» **PROBLEM REQUIREMENTS**
Once the line with "1084.8 us |" is found in the entries below, print it and each following line exactly, stopping after the line with "33.09 us; 0.74 |"; print nothing else.

» **AVAILABLE RECORDS**
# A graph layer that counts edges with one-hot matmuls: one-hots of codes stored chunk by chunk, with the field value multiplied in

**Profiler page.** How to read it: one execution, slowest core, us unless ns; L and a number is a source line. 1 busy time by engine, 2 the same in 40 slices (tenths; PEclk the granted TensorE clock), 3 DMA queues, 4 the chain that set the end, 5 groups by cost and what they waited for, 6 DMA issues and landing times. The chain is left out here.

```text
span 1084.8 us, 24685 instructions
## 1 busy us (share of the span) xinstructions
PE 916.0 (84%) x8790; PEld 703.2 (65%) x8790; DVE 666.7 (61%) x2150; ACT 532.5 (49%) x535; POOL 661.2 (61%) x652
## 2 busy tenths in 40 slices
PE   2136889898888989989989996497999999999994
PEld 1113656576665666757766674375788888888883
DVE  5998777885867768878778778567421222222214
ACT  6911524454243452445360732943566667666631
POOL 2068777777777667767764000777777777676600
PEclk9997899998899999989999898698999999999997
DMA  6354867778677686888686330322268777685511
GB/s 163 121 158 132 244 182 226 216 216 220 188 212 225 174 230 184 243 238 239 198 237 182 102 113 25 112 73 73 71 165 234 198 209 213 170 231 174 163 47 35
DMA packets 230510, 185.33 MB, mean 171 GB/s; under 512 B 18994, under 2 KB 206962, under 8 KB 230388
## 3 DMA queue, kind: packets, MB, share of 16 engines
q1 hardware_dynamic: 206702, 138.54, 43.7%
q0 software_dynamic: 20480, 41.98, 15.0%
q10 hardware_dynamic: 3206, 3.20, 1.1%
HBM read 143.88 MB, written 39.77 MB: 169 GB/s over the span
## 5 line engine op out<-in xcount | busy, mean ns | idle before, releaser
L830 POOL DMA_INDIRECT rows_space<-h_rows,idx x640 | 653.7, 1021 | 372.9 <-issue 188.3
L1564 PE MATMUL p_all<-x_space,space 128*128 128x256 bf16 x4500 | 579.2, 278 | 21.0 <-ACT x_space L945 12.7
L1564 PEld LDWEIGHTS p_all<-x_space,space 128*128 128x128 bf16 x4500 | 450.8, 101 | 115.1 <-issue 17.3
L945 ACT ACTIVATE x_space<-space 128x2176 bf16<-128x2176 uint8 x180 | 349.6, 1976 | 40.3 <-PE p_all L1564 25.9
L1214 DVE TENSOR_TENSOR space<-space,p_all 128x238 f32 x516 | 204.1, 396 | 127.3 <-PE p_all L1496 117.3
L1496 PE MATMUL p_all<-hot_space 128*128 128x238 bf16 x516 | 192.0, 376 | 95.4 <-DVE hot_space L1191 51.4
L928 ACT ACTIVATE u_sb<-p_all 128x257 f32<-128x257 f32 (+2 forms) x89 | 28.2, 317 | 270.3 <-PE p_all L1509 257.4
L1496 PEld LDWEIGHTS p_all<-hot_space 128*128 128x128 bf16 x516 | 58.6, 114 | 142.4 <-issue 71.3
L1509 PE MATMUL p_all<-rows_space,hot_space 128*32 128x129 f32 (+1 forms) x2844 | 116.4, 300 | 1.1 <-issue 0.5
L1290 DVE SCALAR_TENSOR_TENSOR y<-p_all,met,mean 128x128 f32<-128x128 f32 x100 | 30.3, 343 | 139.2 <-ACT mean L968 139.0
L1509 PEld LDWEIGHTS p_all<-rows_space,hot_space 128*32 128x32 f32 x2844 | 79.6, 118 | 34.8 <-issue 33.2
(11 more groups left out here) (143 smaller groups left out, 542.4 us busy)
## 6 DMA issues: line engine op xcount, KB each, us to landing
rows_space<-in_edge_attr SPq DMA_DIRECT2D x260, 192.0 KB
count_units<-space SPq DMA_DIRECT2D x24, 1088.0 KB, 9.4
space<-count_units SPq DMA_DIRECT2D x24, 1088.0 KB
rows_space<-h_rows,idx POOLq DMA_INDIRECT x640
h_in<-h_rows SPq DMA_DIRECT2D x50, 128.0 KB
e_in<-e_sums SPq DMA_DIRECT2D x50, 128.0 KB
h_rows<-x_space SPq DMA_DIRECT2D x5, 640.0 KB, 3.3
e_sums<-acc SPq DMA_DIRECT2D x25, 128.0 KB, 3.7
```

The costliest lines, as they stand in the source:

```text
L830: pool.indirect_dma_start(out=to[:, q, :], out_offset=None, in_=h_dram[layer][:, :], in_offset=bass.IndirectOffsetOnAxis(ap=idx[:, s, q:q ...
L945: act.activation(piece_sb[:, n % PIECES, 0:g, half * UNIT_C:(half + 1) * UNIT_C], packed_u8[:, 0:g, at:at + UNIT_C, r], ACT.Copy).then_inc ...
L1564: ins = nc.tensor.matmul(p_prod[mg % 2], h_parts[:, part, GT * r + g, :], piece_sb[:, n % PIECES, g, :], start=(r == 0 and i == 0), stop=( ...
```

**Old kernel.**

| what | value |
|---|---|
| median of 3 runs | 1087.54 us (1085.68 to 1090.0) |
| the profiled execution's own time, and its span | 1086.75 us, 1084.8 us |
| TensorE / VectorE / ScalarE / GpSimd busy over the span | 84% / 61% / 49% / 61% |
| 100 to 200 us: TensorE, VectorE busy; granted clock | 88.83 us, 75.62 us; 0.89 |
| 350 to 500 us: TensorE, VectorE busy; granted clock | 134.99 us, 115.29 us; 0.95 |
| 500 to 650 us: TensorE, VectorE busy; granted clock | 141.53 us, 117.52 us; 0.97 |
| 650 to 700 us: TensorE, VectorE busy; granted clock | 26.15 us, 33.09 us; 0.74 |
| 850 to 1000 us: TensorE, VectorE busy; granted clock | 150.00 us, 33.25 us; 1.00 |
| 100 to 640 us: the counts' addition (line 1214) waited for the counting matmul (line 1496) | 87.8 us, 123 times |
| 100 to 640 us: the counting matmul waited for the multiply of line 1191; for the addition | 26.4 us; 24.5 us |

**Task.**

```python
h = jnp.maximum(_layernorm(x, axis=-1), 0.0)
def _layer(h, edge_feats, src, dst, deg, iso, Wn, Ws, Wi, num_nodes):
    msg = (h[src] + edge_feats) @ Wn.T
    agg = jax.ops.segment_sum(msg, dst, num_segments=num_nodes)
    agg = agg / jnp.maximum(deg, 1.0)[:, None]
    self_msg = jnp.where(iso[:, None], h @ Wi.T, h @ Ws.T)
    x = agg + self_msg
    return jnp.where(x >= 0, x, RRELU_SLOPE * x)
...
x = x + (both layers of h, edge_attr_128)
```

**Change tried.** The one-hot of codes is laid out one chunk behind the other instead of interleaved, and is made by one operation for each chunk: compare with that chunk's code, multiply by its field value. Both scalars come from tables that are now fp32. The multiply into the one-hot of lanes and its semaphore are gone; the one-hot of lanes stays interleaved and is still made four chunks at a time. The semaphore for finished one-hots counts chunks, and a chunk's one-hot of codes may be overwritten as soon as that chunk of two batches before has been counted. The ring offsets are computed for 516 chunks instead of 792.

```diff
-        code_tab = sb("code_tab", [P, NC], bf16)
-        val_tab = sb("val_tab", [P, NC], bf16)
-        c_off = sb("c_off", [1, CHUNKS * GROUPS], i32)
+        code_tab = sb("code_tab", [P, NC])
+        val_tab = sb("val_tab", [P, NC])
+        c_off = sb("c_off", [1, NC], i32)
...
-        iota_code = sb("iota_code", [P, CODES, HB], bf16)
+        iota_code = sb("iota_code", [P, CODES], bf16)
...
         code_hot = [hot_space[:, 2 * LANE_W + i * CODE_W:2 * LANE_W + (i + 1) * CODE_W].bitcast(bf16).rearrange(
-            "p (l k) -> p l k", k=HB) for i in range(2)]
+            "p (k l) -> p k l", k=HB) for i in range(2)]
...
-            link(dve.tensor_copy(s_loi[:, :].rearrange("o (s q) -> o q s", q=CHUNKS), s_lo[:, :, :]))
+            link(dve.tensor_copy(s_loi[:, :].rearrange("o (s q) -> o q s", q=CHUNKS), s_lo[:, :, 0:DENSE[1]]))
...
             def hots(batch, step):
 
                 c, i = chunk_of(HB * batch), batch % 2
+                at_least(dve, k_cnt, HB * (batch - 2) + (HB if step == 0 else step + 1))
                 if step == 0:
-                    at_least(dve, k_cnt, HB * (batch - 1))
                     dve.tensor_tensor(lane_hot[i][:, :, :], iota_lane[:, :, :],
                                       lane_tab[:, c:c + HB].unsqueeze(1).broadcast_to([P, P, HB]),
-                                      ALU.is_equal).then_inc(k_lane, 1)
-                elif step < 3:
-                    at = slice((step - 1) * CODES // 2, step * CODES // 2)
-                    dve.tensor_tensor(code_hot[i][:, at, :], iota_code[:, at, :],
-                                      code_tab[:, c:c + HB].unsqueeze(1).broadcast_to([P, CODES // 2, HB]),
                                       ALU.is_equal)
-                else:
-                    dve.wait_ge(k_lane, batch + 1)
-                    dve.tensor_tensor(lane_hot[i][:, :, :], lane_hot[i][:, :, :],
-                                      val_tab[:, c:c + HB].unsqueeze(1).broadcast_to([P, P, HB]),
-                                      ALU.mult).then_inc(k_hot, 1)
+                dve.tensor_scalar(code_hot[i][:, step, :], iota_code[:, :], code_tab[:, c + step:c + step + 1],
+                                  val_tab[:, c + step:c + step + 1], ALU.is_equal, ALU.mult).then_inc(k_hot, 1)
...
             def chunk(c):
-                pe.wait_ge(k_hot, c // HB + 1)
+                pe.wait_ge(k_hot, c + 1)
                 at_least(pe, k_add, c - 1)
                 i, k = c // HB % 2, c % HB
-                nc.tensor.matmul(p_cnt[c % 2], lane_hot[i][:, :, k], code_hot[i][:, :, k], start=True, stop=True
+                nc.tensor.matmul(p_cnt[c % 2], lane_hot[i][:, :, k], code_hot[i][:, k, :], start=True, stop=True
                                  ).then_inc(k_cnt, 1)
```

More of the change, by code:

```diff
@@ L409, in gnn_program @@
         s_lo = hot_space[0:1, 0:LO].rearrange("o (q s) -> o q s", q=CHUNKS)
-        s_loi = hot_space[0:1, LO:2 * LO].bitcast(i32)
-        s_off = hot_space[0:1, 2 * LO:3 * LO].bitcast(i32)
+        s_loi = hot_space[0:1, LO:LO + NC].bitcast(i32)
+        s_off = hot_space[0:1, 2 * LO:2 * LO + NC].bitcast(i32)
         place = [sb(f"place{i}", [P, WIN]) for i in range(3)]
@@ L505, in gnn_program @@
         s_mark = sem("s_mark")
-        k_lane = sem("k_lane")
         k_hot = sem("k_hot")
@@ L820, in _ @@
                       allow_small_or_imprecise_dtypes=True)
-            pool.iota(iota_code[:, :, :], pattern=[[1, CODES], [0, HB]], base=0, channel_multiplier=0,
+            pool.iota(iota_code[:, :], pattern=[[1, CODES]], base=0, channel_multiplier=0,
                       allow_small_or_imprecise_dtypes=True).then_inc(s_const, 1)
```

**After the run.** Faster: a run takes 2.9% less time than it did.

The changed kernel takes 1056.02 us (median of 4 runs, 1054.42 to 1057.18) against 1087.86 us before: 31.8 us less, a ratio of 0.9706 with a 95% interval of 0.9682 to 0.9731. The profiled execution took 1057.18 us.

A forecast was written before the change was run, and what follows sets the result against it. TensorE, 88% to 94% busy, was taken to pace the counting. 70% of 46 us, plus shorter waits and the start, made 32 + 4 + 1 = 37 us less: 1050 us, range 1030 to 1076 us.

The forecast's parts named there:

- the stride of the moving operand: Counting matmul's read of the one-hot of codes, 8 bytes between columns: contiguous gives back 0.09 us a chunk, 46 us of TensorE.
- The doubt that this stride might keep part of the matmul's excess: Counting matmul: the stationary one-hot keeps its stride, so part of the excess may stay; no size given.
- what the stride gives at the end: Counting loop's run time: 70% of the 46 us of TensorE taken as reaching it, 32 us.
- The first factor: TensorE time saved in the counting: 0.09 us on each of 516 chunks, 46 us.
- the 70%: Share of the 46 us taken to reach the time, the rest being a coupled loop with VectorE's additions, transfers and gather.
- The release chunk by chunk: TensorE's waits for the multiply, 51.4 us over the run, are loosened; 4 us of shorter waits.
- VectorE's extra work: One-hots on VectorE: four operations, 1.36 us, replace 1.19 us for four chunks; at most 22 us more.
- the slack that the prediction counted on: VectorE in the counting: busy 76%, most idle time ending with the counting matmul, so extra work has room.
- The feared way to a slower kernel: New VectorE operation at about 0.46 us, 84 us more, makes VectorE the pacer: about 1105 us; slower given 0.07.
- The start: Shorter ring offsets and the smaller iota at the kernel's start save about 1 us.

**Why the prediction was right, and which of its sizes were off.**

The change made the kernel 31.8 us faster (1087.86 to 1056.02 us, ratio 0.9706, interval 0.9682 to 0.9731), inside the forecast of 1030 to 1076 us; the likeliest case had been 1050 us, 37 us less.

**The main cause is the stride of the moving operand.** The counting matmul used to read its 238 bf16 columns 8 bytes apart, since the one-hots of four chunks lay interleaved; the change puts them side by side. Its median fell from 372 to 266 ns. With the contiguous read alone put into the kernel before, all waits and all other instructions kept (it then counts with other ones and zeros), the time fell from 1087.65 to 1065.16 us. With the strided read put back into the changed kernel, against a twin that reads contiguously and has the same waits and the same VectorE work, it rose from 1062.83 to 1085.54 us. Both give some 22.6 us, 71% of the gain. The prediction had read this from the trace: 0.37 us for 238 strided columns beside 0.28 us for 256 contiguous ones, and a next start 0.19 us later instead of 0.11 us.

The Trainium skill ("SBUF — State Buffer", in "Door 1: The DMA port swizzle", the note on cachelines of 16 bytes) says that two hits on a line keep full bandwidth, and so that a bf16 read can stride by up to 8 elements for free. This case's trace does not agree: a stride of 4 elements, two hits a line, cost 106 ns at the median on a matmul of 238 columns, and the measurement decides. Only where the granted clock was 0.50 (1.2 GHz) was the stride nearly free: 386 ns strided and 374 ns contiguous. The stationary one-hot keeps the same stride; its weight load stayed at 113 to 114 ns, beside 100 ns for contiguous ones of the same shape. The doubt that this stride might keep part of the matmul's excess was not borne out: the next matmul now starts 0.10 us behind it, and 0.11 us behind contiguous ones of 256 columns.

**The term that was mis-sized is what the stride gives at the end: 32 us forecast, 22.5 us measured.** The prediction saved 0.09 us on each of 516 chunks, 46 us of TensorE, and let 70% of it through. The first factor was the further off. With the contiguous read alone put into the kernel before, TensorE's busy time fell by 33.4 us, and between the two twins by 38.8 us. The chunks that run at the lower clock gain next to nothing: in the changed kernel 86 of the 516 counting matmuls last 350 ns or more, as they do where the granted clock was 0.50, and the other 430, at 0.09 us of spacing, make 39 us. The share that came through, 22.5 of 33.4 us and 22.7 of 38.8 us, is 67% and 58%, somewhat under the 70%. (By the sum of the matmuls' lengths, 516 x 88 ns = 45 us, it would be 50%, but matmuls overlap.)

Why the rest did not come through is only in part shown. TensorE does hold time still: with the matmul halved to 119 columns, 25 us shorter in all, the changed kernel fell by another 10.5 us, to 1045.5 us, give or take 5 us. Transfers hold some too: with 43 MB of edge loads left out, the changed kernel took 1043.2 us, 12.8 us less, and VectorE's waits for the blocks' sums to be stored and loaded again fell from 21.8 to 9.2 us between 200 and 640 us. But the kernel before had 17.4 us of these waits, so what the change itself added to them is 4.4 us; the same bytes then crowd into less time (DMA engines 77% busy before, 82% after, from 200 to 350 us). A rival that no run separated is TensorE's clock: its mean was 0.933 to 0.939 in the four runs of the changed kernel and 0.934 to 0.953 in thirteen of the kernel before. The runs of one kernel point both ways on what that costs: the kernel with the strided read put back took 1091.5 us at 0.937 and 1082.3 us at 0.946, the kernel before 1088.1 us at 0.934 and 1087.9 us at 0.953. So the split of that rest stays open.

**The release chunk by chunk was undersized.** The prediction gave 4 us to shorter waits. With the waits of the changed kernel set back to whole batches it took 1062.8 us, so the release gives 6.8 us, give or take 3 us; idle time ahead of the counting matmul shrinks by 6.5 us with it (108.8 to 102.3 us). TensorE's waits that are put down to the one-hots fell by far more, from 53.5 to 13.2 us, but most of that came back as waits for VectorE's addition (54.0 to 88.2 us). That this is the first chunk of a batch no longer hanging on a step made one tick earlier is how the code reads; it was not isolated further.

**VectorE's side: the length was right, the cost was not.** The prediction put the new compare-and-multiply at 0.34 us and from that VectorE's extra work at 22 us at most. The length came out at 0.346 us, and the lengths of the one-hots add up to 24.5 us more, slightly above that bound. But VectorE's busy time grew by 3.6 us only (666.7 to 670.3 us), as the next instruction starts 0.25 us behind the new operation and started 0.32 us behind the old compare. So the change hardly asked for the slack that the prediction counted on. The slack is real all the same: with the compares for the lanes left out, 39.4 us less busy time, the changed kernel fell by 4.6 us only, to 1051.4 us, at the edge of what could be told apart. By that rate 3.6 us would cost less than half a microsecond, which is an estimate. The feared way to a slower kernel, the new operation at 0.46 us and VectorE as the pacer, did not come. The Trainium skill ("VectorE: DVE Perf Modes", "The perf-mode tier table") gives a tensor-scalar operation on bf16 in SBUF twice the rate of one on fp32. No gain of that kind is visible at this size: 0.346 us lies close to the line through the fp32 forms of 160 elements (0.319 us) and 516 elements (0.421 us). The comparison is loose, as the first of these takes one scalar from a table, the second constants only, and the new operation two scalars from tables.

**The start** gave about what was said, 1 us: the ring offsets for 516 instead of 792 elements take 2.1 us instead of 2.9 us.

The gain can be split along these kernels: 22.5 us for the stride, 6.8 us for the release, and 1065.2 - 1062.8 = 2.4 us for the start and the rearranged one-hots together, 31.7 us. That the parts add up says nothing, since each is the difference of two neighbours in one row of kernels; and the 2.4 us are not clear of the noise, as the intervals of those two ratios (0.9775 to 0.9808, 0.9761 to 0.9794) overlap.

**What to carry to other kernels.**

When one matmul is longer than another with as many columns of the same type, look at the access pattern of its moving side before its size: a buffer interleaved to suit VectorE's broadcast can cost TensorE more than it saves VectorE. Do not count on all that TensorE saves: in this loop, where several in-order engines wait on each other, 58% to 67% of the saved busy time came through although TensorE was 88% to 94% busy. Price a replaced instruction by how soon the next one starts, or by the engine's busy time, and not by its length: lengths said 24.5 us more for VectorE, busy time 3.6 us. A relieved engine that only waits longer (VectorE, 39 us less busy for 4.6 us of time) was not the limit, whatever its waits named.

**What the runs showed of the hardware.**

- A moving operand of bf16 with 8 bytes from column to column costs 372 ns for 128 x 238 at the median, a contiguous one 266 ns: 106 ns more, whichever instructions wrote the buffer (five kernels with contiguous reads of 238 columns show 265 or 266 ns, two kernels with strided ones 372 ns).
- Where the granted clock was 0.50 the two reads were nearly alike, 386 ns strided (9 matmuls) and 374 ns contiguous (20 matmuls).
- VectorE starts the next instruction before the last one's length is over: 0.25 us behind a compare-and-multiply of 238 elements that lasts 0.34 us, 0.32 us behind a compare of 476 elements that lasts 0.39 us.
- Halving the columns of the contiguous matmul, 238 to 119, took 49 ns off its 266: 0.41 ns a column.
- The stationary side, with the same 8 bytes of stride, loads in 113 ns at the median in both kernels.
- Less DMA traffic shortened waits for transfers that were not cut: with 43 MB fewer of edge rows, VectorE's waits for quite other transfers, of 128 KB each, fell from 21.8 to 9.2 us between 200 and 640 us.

» **WRITTEN RESPONSE**
| the profiled execution's own time, and its span | 1086.75 us, 1084.8 us |
| TensorE / VectorE / ScalarE / GpSimd busy over the span | 84% / 61% / 49% / 61% |
| 100 to 200 us: TensorE, VectorE busy; granted clock | 88.83 us, 75.62 us; 0.89 |
| 350 to 500 us: TensorE, VectorE busy; granted clock | 134.99 us, 115.29 us; 0.95 |
| 500 to 650 us: TensorE, VectorE busy; granted clock | 141.53 us, 117.52 us; 0.97 |
| 650 to 700 us: TensorE, VectorE busy; granted clock | 26.15 us, 33.09 us; 0.74 |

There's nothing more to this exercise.